But even Moran seemed to be weakening. Sherlock struck him in the chest, and after Moran staggered backward, he didn't immediately attack again. Both men swayed where they stood, panting, trying to recuperate their strength. Wiping his mouth, and with fury in his dark eyes, Moran spat blood when he said, 'You. You're dead! Dead! I saw you die! How? How!'
Sherlock's chest rose and fell with his laboured breath. They stood at some distance from each other, two shadows in the wood, with John at the far point of their triangle, watching helplessly. He stifled a moan in ins throat—anxious not to attract attention—and focused all his strength on lifting his bound hands to his chest. Setting his teeth, he pressed his palm around the silver scalpel protruding from his shoulder.
'As long as I live,' Sherlock growled, his voice deep and dark, 'John Watson lives.'
Tears poured down John's face as he tugged the blade from the meat of his shoulder. Blood gushed from the unobstructed wound.
Moran's attention turned to John, hating the man who was so well loved.
In a dangerous whisper, Sherlock said, 'Today, he lives.'
For the second time, Sherlock sprang toward the man who had once abducted and tortured his friend, who had murdered so many in Sherlock's name, an evil he had sworn to John he would slay if ever they met again. Tonight, in the wood, they met with violence, and hate, but also love, for Sherlock loved John, and tonight it proved a more vicious motivator than all the hate in the world.
Sherlock drove Moran bodily into a tree, and Moran's head rebounded. He punched him across the face to disorient him, then tried to wrangle him into a chokehold. Frantic—a wild beast fighting for its life—Moran struggled ferociously, twisting and scratching and pulling until, to John's horror, it was Sherlock on his knees, Moran behind him with an arm across his throat, the other hand against his head, and John knew—he knew—that one snap, and it would all be over.

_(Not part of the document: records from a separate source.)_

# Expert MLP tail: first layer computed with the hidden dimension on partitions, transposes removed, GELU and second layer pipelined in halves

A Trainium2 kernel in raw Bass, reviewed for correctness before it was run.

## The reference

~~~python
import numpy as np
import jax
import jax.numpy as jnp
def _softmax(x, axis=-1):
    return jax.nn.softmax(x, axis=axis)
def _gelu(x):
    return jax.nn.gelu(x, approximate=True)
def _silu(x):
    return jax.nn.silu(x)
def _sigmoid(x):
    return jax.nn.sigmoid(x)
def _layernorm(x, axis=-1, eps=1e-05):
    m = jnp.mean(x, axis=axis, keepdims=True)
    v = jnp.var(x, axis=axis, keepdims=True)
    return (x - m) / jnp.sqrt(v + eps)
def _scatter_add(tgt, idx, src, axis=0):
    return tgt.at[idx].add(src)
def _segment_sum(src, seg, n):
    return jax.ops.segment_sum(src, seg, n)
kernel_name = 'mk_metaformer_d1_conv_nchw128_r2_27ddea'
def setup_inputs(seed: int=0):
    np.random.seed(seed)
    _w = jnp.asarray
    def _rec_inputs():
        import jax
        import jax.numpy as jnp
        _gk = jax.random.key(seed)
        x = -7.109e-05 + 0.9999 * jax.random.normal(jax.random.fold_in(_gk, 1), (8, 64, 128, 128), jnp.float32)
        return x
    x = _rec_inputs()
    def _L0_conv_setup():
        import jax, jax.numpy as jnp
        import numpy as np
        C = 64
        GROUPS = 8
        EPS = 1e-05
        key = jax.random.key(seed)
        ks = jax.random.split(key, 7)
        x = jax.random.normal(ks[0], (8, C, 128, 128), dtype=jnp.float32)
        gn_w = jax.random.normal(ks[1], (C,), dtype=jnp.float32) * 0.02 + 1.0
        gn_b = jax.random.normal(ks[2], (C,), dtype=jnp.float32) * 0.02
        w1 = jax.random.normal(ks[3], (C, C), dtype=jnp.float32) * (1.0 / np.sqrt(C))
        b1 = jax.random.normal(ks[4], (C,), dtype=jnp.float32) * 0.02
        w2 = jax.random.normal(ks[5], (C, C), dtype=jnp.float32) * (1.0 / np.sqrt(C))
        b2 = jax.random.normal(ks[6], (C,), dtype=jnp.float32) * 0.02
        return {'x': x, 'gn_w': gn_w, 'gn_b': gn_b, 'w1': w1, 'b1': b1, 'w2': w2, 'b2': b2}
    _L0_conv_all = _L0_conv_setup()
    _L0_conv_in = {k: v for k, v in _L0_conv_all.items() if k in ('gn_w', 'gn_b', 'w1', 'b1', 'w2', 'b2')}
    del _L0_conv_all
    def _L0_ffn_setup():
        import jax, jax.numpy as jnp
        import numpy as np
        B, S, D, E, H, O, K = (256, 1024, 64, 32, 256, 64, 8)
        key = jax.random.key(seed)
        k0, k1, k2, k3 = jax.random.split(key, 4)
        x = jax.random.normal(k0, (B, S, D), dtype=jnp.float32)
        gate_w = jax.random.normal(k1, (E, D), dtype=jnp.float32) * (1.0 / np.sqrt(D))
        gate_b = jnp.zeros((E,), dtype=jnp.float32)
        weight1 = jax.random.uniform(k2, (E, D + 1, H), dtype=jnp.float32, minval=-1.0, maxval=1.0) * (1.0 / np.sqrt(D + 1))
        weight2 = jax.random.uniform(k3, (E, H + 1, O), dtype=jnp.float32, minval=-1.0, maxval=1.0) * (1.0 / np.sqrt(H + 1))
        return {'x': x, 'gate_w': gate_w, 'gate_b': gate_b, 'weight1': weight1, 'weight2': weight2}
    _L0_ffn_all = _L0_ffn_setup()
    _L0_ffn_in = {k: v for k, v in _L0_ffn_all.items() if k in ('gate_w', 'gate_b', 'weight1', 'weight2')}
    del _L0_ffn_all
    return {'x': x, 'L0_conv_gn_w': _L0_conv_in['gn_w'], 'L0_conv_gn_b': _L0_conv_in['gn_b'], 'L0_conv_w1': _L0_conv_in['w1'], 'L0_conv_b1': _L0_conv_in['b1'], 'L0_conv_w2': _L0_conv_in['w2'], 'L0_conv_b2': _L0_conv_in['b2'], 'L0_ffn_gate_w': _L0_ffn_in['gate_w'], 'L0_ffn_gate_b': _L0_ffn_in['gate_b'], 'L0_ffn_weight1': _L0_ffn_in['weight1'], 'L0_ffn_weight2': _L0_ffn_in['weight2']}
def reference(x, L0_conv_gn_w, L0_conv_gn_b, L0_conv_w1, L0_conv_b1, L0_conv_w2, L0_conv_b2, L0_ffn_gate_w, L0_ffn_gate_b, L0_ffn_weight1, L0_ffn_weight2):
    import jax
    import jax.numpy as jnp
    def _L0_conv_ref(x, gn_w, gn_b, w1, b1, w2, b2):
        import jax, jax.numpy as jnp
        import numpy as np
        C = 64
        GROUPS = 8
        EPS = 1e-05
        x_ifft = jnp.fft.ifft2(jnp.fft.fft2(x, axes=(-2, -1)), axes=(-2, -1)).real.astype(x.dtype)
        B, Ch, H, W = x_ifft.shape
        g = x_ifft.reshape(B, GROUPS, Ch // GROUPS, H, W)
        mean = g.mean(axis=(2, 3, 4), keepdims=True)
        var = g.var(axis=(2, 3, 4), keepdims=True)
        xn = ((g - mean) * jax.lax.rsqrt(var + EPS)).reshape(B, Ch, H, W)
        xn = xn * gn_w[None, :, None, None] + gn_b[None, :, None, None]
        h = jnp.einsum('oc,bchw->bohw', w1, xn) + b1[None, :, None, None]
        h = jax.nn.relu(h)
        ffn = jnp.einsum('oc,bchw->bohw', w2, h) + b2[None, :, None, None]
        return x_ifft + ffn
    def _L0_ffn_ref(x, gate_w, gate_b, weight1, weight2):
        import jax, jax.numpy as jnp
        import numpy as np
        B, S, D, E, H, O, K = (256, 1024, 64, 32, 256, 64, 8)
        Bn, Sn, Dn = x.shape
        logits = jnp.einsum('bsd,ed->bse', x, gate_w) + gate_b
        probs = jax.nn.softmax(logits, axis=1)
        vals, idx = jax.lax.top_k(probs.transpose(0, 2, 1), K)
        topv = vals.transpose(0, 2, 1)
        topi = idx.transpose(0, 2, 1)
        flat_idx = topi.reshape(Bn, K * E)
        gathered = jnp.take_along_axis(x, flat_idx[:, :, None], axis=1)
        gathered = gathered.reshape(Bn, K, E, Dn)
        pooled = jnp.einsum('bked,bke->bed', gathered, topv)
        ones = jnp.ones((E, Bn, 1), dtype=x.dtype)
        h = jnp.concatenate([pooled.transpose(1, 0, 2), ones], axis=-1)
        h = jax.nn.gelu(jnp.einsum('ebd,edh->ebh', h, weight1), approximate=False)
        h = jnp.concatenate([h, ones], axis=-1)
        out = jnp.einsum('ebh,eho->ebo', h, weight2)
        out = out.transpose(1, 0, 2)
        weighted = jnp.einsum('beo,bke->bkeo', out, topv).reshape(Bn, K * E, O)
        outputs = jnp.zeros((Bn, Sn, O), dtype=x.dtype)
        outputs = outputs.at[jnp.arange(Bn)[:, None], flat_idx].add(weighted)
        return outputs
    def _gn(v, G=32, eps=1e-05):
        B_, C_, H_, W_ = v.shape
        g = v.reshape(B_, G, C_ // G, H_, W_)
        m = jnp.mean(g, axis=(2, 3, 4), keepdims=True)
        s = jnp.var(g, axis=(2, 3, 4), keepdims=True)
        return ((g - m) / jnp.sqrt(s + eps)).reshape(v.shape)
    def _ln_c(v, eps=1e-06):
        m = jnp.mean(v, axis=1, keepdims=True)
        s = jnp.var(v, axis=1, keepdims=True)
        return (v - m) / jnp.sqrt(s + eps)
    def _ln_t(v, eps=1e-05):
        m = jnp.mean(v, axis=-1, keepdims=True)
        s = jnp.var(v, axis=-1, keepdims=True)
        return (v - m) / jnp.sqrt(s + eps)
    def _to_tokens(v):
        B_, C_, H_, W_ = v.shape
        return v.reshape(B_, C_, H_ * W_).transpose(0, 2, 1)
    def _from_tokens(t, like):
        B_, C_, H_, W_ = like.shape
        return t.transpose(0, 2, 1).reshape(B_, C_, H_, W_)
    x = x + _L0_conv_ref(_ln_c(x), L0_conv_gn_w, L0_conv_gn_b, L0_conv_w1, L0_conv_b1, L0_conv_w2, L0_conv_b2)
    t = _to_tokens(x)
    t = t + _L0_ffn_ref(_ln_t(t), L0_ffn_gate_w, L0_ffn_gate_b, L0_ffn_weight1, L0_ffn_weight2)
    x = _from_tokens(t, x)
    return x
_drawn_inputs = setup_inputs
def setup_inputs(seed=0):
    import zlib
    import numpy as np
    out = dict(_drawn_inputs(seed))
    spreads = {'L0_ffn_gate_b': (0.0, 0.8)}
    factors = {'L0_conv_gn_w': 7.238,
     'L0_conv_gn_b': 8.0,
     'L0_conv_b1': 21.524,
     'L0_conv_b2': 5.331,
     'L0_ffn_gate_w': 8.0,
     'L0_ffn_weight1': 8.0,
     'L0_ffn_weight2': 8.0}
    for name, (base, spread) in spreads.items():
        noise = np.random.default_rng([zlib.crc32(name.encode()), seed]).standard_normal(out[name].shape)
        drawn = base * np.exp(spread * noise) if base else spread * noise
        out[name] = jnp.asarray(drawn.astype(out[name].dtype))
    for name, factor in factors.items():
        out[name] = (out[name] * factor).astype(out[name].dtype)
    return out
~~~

He knew that Sherlock could not do it alone. He was never meant to.
'Sherlock,' he rasped, his voice too weak, he thought, to carry.

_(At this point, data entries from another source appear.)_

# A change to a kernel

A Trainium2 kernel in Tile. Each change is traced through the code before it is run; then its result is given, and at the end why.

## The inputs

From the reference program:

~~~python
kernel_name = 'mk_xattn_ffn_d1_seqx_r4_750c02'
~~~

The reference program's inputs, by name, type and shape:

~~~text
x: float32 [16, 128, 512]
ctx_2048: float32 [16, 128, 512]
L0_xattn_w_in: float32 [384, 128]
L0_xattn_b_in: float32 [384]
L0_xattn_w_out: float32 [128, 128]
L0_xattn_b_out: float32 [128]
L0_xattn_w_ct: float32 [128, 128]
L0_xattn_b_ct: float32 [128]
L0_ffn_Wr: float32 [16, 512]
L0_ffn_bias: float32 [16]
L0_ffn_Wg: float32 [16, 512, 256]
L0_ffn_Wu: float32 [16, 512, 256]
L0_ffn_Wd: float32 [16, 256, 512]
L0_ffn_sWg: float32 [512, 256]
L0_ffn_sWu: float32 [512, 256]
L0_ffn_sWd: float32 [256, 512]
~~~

Sherlock did not even blink, but he heard him. It was as if they were of one mind, and so one body. John mustered every bit of willpower he possessed and tossed the scalpel, as one would toss a pen; and Sherlock, without ever turning his head, deftly reached out a hand and caught it.
With a downward thrust, he stabbed it full force into Moran's shin.
Moran let out a howl, and his arms loosened enough for Sherlock to escape, whirl around, and with a manic cry, he rammed it into the side of Moran's neck.
Moran crashed to his knees, and Sherlock yanked the blade away, letting the blood rush out. He kicked the toe of his once-shined shoes hard into Moran's jaw, snapping it shut and landing the man on his back.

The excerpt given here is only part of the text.